Monday, November 9, 2009

The Princess Diaries


Pet peeve of the day: every time I lean over, salt water runs out of my nose.

How I love the return of sinus infection season, with it's excruciating headaches and nasal irrigation. Nothing like starting the day with a two ton head  and a very strong desire to stick a sharp stick into your skull. I should be used to it by now, but just like a Bostonian greeting Winter's first snowfall, I can't believe how much it sucks EVERY YEAR. These annual occurrences are part of my Fall, and as I transition from hayfever to sinus cleansing, the dark afternoons and lost gloves become part of the scenery. But something very, very strange happened this year, something so unexpected that I was as caught completely off guard.

I have started dressing like a girl. 

Sweater dresses. Tights. Skirts. Tunics. Lipstick. It is truly puzzling. I have been skating along the edge of girlie for years, but never fallen into the pond,and inexplicably, that is what has happened. It's not as if I have been dressing like a 15 year old boy. But since I started doing Pilates in earnest, I have these muscly thighs that make 80% of my jeans uncomfortable. And perhaps most surprising of all, I have an ass. An actual, honest-to-god booty.  I have lived 42 years as the unfortunate genetic recipient of a Jewish flat ass, which I thought was a lost cause. After a lot of years of being used to looking one way (pretty much straight down), suddenly having something very different is both wonderful and confusing. Nothing fits the same way, but that is kind of cool. And now I have a goyish ass to balance my Jewish nose. For the last 5 days, I have worn tights and a dress, and motorcycle boots.  And dark lipstick. And today, a hairstyle I like to call Sharon-Tate-in-Valley-of-the-Dolls, actually showing my whole forehead. I mean, the whole thing. I think I have been more sensitive about my forehead than my non-ass; I had a hairdresser who took one look at me, put his hand on my forehead and said, "Oh, honey, you need BANGS!" So, people, this is BIG NEWS: aside from the princess garb, my forehead is naked. And I don't feel like anyone should be showing a movie on it. So it seems that being 43, aside from the fight against decrepitude, is not entirely predictable. Sweet.
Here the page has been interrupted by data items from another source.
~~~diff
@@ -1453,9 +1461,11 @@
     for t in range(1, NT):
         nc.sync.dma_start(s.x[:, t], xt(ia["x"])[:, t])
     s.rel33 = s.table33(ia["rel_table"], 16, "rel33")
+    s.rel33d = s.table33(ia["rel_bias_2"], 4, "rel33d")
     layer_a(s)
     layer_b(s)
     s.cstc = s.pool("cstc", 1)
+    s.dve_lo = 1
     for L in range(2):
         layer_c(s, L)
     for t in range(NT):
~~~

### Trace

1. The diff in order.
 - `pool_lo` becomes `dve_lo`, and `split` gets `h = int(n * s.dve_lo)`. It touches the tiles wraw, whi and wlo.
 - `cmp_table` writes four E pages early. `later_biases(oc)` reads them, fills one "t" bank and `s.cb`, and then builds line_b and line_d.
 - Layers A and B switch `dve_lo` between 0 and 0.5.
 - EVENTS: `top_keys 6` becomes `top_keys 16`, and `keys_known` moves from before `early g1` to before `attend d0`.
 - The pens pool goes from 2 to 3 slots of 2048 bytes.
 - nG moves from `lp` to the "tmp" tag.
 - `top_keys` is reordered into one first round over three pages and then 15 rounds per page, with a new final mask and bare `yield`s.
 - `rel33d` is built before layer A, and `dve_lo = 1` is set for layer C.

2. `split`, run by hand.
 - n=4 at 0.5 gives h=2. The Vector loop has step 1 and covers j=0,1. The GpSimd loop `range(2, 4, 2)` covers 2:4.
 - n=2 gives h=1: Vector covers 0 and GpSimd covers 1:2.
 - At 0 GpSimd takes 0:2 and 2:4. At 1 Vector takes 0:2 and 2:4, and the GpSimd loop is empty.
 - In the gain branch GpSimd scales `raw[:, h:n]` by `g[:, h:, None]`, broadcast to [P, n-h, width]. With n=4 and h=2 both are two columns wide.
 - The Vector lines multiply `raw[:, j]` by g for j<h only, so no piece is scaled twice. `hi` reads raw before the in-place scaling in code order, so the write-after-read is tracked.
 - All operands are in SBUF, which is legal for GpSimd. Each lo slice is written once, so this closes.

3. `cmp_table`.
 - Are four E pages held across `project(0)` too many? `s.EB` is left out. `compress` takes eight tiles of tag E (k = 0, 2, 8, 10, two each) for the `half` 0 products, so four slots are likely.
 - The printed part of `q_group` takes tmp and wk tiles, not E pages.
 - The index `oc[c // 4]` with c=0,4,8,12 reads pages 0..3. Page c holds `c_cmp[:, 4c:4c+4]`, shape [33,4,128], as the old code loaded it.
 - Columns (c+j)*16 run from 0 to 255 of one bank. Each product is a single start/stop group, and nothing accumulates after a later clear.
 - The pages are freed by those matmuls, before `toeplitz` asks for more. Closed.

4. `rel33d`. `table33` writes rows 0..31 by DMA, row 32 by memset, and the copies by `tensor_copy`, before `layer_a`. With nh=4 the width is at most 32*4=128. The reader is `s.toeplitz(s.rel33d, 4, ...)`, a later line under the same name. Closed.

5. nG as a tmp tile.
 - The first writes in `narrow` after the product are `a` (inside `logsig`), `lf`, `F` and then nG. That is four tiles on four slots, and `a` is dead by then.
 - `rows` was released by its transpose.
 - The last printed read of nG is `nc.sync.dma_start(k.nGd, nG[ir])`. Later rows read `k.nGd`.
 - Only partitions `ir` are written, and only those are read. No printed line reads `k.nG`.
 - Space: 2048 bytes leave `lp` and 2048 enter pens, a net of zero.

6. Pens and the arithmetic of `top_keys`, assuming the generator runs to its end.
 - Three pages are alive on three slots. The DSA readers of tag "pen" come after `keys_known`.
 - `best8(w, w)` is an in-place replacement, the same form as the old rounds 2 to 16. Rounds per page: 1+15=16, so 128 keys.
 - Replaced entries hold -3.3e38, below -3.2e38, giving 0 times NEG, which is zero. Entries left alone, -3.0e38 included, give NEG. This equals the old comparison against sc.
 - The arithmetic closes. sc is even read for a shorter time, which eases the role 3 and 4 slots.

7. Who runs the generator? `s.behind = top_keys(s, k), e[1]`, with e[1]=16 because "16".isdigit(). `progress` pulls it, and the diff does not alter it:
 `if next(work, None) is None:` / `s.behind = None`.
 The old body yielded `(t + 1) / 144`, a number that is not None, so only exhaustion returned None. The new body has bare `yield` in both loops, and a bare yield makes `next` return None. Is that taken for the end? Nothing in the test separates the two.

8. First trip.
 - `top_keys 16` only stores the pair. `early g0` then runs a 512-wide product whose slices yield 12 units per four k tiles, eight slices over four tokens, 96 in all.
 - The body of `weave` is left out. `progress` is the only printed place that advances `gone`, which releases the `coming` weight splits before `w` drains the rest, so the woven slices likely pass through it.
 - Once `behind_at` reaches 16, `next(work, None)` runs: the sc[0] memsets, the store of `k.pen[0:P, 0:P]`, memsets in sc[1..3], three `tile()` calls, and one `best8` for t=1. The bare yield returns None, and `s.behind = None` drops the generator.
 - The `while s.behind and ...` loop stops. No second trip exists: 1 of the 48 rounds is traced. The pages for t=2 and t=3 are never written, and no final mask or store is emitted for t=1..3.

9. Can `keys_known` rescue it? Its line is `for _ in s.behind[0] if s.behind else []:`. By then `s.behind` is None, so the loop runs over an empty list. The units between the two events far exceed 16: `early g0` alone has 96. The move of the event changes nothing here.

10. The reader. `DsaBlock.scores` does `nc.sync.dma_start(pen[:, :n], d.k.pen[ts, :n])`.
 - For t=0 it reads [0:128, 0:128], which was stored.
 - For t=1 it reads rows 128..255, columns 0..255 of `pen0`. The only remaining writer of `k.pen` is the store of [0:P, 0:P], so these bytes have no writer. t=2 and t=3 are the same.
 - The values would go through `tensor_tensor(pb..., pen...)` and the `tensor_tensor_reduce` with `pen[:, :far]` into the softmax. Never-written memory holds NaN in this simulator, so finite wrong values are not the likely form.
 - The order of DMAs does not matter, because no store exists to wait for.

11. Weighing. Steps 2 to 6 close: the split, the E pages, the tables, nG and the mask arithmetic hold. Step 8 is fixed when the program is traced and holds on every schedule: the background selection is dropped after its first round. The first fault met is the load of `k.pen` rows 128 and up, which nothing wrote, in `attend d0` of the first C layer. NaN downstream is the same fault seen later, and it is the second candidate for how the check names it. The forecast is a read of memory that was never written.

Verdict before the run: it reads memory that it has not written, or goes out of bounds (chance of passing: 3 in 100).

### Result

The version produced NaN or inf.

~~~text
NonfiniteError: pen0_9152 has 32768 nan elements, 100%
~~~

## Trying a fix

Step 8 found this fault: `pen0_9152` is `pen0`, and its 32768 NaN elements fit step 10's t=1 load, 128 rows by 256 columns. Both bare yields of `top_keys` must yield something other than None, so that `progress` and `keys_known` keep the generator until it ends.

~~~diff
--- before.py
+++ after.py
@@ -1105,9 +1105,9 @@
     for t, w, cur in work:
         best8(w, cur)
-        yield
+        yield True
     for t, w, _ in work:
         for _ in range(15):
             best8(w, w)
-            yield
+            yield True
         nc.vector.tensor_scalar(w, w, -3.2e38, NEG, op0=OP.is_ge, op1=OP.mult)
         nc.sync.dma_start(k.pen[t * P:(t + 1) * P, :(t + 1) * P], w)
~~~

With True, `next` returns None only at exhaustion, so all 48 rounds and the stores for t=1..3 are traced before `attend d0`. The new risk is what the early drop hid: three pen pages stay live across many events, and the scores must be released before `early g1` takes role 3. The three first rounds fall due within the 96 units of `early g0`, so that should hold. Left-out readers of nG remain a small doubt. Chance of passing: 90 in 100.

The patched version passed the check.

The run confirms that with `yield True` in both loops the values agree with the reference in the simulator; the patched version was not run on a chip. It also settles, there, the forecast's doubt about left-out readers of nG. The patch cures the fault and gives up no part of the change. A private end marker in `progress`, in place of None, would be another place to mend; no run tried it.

And something that I have meant to comment on for weeks already, Big Love to the geniuses at Coca-Cola for fueling both my addiction and my happiness. A few weeks back, on my way down to the Cape, I stopped at a mini-mart for supplies, and in the cold case, I found a tall boy of Diet Coke. 16 Fluid oz. of delight for a mere 99 cents!! I believe I heard angels singing before I passed out. I have not been able to find these up here, but in order to enjoy my super-buzz a bit longer, I used the can opener on the top of the can and now it makes a lovely vase for the flowers in my office.  I smile every time I look at it. And in case you are wondering, to the left of the 12 oz can is the most perfect birthday present ever--a Diet Coke cuff. My BFF knows me so well. So suburban Wonder Woman!